North American Specialty Hospital (NASH) bears this out with its program connecting patients with physicians to perform treatment and provide care abroad. The organization is essentially constructing a portable network of doctors to relocate U.S. care to an alternative destination.
The important piece to remember, Yovich adds, is that companies should have a concrete plan in place to bring the employee back to the U.S. for follow-up care. Care delivery doesn’t live in a vacuum consisting of one trip to another country. There are steps that have to be taken once the patient returns.

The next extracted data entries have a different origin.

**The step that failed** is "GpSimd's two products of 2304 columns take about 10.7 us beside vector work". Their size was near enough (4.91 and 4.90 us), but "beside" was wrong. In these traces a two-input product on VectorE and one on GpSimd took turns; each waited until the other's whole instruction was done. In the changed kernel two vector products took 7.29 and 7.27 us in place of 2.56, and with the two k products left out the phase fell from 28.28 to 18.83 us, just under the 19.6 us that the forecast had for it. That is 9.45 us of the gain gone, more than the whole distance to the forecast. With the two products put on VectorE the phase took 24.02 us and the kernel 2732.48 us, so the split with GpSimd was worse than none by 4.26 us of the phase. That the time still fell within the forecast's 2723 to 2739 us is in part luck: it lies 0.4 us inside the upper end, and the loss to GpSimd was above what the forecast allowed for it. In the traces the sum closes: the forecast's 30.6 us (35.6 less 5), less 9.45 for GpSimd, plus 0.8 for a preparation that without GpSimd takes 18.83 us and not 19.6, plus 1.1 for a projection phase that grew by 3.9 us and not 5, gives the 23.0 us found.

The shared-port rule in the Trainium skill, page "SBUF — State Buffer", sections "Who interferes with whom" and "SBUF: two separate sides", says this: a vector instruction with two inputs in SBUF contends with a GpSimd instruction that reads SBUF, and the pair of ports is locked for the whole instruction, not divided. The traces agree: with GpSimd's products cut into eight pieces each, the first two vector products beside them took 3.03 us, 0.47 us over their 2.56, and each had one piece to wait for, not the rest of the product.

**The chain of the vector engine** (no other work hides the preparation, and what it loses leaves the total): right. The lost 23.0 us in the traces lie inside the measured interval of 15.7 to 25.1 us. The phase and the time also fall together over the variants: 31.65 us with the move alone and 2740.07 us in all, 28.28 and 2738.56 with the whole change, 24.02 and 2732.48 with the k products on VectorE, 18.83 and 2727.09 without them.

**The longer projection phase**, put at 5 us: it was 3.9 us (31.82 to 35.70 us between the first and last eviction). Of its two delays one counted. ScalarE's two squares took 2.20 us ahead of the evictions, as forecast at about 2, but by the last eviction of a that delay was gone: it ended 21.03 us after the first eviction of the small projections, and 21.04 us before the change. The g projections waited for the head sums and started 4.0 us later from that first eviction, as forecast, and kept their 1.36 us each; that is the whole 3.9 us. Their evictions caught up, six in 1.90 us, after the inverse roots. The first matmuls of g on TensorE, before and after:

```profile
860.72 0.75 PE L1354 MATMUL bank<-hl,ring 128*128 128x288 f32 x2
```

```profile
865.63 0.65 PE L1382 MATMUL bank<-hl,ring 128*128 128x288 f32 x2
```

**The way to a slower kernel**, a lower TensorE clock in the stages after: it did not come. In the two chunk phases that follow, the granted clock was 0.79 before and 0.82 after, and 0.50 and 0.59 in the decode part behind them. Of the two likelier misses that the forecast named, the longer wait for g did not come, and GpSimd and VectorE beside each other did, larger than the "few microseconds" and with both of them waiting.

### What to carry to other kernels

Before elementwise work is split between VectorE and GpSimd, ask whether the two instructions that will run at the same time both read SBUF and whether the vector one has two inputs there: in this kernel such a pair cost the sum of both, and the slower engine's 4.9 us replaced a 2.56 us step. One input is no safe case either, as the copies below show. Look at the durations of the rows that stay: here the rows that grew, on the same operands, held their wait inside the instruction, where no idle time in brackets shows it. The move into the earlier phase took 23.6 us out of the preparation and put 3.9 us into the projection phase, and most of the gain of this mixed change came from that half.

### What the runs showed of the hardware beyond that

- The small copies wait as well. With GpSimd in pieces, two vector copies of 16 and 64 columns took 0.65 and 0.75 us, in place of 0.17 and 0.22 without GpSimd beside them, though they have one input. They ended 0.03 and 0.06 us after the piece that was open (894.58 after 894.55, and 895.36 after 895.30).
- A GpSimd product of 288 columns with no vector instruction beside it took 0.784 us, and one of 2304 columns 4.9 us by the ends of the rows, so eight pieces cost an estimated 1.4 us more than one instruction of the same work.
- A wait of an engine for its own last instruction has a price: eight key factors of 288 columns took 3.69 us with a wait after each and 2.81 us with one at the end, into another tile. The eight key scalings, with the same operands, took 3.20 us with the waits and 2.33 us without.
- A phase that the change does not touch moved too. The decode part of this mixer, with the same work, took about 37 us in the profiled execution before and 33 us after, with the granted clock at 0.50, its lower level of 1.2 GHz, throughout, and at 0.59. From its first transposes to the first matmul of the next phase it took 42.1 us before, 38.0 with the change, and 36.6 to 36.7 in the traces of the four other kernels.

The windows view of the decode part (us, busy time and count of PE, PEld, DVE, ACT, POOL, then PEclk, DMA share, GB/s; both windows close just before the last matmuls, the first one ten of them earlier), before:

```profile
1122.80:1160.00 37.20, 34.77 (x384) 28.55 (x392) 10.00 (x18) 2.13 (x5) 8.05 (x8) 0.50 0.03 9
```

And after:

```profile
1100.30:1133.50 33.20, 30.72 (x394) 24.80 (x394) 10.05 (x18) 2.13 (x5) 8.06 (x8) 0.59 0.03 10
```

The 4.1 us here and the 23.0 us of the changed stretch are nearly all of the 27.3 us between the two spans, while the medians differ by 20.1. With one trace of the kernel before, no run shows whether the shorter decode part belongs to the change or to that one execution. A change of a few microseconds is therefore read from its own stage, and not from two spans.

This brings up a host of other concerns, including licensing, liability and malpractice coverage. Regulating cross-border care is likely to be met with pre- and post-care challenges. If a patient who had surgery in Mexico has complications and was admitted to a U.S. hospital, would that affect that hospital’s malpractice coverage?
NASH addresses this point with its continuity of care model consisting of a pre-op evaluation in the U.S., surgery abroad and then post-op back in the U.S.
If healthcare consists of quality, access and cost, then NASH is asserting that U.S. board certified clinicians and physicians are an essential piece of that puzzle, but that the setting where care is delivered may not be.
That doesn’t mean other countries aren’t innovating when it comes to accessing and paying for healthcare, though. Take Singapore, for example. The country’s universal healthcare system uses HSAs with mandatory contributions, requires transparency so that consumers can shop for services, and provides a government subsidy for lower-income citizens. Driven by market competition and equal access to care, Singapore’s free market-based healthcare system costs just over 4% of the GDP compared to more than four times that (18%) in the U.S.
There are also U.S.-based hospital systems laying roots abroad. Boston-based Steward Health Care assumed control of a few medical facilities in Malta; Cleveland Clinic collaborated with a Chinese hospital; Universal Health Services and University of Pennsylvania Health System laid down roots in the UK; and UPMC opened a radiotherapy center in Italy.
Hospitals are turning abroad to diversify revenue as U.S. regulators continue to highlight their role in ever-increasing healthcare costs and because new foreign markets offer larger profit margins and favorable payment models. These opportunities come with their own challenges, such as maintaining a hospital’s brand and navigating changes in local markets.
As patients seek alternative methods of care through solutions like telehealth and worksite clinics, it may be worth asking how network construction might change and if it could—or should—be defined by the physicians themselves, quality of care, the location and/or by the way healthcare institutions and patients are insured.
Healthcare is local, as John Kirke puts it. “But we need to think nationally and globally [for the concept of medical tourism to really catch on].” For employers, that means recognizing the emotional, financial and other decisions that can deter employees from traveling for care and putting the right incentives in place (within a self-insured plan) to encourage those employees to consider making the trek.